Provided information: Begin
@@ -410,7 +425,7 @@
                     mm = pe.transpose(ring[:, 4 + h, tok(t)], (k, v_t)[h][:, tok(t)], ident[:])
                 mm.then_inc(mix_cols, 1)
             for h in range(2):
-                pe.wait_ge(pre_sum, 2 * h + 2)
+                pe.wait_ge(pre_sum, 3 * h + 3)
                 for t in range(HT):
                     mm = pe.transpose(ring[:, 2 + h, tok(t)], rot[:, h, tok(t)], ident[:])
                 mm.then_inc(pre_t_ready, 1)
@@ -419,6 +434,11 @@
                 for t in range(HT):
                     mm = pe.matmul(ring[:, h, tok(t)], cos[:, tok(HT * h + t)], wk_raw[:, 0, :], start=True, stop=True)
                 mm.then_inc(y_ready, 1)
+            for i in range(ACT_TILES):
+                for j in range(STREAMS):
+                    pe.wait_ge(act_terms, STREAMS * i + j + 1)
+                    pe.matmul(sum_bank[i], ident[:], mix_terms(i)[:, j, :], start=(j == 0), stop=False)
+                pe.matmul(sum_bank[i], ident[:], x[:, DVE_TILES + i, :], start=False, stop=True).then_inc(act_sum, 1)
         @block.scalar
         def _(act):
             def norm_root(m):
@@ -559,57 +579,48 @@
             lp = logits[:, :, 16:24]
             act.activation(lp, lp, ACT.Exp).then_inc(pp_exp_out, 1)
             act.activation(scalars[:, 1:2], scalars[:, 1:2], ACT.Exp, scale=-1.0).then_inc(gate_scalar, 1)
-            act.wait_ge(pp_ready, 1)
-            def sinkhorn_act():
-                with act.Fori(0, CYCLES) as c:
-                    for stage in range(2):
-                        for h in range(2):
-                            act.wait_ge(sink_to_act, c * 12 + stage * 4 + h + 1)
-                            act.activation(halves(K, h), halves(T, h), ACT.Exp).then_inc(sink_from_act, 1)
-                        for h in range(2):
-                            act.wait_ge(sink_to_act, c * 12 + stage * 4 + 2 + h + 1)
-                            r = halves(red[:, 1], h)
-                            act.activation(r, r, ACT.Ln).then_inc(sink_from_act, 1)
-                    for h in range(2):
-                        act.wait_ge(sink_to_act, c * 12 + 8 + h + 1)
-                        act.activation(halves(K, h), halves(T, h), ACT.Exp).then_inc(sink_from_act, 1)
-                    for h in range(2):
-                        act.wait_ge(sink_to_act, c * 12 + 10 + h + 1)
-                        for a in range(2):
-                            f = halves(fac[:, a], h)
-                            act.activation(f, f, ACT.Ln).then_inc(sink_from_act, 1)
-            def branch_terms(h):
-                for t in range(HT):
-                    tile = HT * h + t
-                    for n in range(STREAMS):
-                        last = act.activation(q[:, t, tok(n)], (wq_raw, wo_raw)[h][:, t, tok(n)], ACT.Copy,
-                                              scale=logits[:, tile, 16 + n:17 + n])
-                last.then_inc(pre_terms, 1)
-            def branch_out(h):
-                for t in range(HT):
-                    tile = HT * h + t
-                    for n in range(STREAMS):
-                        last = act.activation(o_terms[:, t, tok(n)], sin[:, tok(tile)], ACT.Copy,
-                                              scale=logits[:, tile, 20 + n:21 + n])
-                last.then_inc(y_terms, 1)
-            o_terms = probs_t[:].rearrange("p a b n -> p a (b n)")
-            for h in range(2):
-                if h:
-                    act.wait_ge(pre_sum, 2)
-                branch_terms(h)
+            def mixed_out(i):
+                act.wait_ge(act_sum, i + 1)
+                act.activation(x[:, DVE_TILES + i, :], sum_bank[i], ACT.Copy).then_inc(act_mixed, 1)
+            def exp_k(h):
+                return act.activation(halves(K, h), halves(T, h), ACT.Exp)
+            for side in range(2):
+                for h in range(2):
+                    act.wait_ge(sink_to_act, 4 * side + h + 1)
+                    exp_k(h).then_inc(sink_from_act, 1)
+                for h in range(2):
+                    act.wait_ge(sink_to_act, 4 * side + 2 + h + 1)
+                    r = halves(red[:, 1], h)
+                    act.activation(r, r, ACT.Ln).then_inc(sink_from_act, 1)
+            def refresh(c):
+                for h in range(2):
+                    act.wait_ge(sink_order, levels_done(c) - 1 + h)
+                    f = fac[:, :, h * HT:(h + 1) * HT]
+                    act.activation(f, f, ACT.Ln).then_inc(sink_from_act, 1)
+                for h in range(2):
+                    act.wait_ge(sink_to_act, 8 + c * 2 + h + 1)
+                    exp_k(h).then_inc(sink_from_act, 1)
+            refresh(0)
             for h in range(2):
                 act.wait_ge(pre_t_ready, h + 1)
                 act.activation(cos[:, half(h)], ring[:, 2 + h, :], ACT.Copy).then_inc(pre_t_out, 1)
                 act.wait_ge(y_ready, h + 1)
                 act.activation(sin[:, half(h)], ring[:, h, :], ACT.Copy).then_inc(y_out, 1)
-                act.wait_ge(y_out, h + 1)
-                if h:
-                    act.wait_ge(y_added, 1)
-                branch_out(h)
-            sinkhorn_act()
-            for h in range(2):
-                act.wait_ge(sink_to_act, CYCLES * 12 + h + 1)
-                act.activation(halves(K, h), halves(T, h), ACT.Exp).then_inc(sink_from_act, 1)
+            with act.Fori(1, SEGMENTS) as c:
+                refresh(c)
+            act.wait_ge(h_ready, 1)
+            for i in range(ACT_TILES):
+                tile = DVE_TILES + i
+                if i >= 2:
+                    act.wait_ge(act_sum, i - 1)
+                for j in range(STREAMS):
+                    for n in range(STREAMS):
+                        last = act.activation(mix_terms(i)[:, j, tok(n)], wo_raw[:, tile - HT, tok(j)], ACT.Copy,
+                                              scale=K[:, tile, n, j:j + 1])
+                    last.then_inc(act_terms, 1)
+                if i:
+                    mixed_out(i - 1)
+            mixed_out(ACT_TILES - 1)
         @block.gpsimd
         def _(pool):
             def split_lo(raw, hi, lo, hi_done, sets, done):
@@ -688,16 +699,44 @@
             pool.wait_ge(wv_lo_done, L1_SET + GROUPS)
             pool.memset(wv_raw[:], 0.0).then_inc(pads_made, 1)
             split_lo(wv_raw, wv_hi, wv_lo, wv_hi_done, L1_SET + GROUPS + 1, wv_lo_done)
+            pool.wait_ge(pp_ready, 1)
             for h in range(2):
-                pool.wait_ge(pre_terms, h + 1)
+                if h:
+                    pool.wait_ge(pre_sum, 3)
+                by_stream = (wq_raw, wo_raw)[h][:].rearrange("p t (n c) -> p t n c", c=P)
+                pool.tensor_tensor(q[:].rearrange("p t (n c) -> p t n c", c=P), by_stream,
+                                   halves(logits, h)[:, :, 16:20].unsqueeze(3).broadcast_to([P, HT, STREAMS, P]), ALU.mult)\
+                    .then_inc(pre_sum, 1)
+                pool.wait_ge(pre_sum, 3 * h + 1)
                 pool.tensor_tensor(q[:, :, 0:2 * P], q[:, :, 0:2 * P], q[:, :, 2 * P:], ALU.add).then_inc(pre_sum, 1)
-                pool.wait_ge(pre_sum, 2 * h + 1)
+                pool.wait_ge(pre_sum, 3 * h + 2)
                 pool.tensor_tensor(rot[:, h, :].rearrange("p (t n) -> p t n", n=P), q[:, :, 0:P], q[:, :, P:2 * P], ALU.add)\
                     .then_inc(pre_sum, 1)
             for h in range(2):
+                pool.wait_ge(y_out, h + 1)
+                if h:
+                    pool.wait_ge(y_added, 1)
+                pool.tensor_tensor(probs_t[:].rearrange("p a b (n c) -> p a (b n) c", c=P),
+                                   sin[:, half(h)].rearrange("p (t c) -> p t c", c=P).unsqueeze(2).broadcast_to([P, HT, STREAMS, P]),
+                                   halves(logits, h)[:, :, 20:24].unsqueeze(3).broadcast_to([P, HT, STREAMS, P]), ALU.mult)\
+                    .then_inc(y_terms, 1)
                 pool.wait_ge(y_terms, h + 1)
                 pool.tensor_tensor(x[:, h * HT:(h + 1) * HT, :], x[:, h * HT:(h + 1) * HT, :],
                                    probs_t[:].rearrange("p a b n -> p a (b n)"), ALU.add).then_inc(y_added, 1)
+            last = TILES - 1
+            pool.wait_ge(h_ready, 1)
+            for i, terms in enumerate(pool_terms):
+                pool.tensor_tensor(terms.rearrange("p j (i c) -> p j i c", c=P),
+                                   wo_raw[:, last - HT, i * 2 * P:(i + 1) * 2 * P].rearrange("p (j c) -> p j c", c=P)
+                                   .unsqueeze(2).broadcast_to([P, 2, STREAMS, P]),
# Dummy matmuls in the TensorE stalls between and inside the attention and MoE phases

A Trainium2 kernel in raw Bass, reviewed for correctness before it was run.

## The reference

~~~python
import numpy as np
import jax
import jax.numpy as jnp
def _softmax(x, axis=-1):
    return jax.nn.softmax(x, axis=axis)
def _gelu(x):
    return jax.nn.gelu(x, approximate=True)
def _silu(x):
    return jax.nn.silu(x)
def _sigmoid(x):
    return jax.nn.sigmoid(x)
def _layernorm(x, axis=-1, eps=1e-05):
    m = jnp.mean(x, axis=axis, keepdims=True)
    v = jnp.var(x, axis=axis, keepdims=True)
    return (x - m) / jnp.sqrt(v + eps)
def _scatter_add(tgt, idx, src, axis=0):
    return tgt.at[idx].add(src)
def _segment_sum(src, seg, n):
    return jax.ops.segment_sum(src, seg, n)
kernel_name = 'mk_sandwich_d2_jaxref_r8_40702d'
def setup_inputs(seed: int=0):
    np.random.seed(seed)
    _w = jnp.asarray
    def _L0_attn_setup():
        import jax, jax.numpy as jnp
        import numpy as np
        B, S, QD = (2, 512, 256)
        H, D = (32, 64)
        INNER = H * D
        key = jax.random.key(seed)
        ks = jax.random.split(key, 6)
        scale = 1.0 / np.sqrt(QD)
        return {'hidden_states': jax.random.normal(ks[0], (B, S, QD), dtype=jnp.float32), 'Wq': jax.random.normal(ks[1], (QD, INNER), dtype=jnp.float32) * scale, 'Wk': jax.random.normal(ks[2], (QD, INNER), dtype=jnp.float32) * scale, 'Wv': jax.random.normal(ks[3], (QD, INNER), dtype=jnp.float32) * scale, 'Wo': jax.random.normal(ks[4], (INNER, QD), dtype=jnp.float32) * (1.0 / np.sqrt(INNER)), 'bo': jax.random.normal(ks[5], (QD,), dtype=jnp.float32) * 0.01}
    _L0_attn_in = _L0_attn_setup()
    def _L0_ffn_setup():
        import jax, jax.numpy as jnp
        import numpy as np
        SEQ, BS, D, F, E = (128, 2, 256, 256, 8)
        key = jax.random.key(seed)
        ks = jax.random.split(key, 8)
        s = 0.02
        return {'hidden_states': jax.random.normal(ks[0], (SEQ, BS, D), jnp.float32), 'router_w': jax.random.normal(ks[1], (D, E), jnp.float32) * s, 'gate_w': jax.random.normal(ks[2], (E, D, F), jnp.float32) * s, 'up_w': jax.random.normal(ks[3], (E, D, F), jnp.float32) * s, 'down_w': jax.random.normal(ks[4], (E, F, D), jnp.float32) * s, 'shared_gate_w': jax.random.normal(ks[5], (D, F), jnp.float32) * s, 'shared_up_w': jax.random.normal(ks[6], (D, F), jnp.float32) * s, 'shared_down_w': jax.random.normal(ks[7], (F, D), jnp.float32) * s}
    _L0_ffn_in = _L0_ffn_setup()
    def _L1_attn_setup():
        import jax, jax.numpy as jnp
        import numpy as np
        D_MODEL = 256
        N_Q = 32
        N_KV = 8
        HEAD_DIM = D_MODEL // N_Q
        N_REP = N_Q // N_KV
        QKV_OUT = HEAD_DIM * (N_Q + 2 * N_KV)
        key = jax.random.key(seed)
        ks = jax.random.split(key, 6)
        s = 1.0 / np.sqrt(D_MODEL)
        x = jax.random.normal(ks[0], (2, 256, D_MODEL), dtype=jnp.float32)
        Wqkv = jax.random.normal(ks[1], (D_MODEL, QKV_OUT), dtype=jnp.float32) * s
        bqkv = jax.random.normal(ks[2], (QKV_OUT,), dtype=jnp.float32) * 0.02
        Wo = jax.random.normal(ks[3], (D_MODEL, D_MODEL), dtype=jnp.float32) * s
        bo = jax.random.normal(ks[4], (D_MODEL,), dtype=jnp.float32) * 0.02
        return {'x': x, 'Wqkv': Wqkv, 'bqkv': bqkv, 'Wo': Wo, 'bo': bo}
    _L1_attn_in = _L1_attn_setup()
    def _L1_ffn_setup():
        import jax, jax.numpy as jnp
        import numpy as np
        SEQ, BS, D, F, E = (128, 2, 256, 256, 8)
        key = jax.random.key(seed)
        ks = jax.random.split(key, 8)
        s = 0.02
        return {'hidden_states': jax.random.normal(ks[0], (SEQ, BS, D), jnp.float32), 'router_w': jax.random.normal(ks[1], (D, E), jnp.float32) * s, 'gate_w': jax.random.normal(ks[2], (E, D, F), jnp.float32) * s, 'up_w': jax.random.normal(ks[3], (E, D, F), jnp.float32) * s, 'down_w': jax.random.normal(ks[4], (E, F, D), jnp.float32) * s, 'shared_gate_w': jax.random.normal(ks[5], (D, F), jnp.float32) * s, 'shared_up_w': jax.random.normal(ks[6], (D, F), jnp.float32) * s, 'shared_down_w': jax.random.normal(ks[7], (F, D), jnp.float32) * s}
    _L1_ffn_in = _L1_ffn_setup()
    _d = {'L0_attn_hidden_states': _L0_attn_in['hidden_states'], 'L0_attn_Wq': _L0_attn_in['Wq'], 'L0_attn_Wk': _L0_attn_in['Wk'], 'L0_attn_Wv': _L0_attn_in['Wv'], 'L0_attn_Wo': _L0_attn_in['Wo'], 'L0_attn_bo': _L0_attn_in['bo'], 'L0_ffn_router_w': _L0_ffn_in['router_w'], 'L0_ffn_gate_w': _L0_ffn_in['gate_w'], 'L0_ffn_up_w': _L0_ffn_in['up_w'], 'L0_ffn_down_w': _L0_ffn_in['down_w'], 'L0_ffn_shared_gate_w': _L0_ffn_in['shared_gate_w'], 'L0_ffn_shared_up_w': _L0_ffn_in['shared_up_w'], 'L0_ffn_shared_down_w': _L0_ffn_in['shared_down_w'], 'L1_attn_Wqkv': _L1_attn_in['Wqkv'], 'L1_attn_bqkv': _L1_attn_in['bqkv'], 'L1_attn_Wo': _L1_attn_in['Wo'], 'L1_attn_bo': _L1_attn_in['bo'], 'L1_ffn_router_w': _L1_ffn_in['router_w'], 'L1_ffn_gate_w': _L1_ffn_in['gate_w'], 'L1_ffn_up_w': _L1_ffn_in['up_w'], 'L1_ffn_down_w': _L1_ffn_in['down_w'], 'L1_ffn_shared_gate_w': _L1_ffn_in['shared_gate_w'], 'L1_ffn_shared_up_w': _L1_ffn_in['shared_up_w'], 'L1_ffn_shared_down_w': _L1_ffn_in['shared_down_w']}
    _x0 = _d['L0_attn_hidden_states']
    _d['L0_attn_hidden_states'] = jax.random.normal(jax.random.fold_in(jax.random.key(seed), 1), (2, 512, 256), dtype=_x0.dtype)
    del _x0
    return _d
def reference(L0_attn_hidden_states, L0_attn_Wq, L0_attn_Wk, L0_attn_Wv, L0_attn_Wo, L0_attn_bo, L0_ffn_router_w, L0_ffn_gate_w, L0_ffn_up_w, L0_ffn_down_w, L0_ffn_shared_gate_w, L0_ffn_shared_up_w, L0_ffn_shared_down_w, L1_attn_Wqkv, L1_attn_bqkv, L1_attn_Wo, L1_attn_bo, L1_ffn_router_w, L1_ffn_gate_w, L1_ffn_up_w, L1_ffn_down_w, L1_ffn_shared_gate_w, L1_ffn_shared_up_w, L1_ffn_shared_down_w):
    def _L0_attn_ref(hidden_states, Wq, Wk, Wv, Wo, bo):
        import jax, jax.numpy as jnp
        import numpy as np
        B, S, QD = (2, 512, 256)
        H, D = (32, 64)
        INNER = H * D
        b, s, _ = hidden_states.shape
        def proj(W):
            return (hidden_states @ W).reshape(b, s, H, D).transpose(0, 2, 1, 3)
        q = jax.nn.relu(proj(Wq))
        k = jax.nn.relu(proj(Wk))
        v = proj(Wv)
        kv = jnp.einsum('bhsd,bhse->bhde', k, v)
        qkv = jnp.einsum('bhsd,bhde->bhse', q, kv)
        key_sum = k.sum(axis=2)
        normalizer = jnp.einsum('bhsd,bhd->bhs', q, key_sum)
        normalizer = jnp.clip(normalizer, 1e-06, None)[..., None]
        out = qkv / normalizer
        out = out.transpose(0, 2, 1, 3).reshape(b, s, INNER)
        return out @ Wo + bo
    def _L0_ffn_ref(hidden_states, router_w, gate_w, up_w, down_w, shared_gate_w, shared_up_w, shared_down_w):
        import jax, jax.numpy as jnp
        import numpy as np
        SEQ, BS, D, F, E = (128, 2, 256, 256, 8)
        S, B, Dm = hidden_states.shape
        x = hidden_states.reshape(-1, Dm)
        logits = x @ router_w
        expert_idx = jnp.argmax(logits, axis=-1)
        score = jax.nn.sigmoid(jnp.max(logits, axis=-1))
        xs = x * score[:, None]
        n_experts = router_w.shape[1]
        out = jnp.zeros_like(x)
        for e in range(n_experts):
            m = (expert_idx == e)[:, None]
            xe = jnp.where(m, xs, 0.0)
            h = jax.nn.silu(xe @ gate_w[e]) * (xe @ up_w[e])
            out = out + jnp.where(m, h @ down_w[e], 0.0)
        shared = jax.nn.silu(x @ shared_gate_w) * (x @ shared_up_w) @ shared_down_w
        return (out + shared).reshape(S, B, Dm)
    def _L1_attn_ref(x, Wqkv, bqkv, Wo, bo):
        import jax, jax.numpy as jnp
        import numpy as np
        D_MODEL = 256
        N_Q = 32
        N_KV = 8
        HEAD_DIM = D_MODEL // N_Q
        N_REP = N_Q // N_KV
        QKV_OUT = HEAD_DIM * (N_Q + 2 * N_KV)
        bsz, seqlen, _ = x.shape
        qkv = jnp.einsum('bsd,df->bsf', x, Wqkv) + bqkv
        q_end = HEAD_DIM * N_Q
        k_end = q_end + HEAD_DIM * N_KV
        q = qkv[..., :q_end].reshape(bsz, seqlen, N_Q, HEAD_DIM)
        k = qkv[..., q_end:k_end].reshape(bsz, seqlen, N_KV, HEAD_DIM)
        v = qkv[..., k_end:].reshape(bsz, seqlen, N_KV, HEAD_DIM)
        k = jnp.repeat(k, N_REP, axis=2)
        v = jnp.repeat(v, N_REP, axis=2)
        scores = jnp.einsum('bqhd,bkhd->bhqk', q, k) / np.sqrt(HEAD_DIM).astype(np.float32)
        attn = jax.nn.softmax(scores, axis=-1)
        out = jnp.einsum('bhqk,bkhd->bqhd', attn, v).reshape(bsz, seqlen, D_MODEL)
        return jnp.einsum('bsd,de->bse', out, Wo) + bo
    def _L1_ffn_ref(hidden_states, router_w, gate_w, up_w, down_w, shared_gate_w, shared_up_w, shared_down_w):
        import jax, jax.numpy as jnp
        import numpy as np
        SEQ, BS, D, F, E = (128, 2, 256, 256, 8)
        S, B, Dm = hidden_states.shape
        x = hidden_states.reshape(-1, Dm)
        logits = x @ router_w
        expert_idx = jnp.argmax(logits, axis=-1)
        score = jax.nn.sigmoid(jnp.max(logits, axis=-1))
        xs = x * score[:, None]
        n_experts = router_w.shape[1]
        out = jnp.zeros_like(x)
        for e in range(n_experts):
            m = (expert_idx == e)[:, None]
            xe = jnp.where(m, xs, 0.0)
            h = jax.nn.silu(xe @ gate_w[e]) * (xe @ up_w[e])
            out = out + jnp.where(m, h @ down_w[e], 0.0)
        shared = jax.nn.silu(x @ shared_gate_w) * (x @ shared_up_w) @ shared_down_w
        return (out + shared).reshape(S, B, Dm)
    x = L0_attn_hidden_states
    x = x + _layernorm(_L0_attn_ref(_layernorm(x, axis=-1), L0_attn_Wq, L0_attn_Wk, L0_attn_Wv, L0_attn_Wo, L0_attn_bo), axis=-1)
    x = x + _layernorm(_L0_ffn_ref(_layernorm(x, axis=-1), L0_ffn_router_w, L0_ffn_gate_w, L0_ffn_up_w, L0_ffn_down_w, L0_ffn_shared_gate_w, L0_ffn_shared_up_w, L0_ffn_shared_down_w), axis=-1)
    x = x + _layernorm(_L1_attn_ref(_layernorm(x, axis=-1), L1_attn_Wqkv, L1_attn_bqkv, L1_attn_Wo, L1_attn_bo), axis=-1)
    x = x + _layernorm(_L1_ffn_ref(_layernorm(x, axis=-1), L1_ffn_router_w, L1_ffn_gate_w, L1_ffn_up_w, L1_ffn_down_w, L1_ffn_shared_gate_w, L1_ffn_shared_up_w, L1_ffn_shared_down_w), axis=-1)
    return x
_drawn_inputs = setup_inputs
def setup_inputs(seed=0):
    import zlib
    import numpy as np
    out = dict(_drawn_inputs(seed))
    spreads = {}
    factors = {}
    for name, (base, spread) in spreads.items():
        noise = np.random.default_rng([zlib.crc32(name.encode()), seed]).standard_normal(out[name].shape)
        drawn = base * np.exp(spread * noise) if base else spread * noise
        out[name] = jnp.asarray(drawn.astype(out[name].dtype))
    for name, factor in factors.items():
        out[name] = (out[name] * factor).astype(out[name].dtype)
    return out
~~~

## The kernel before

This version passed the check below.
Provided information: End
Copy the lines from the start of the data verbatim, stopping after the line containing "pe.wait_ge(pre_sum, 3 * h + 3)".

_Response area_
@@ -410,7 +425,7 @@
                     mm = pe.transpose(ring[:, 4 + h, tok(t)], (k, v_t)[h][:, tok(t)], ident[:])
                 mm.then_inc(mix_cols, 1)
             for h in range(2):
-                pe.wait_ge(pre_sum, 2 * h + 2)
+                pe.wait_ge(pre_sum, 3 * h + 3)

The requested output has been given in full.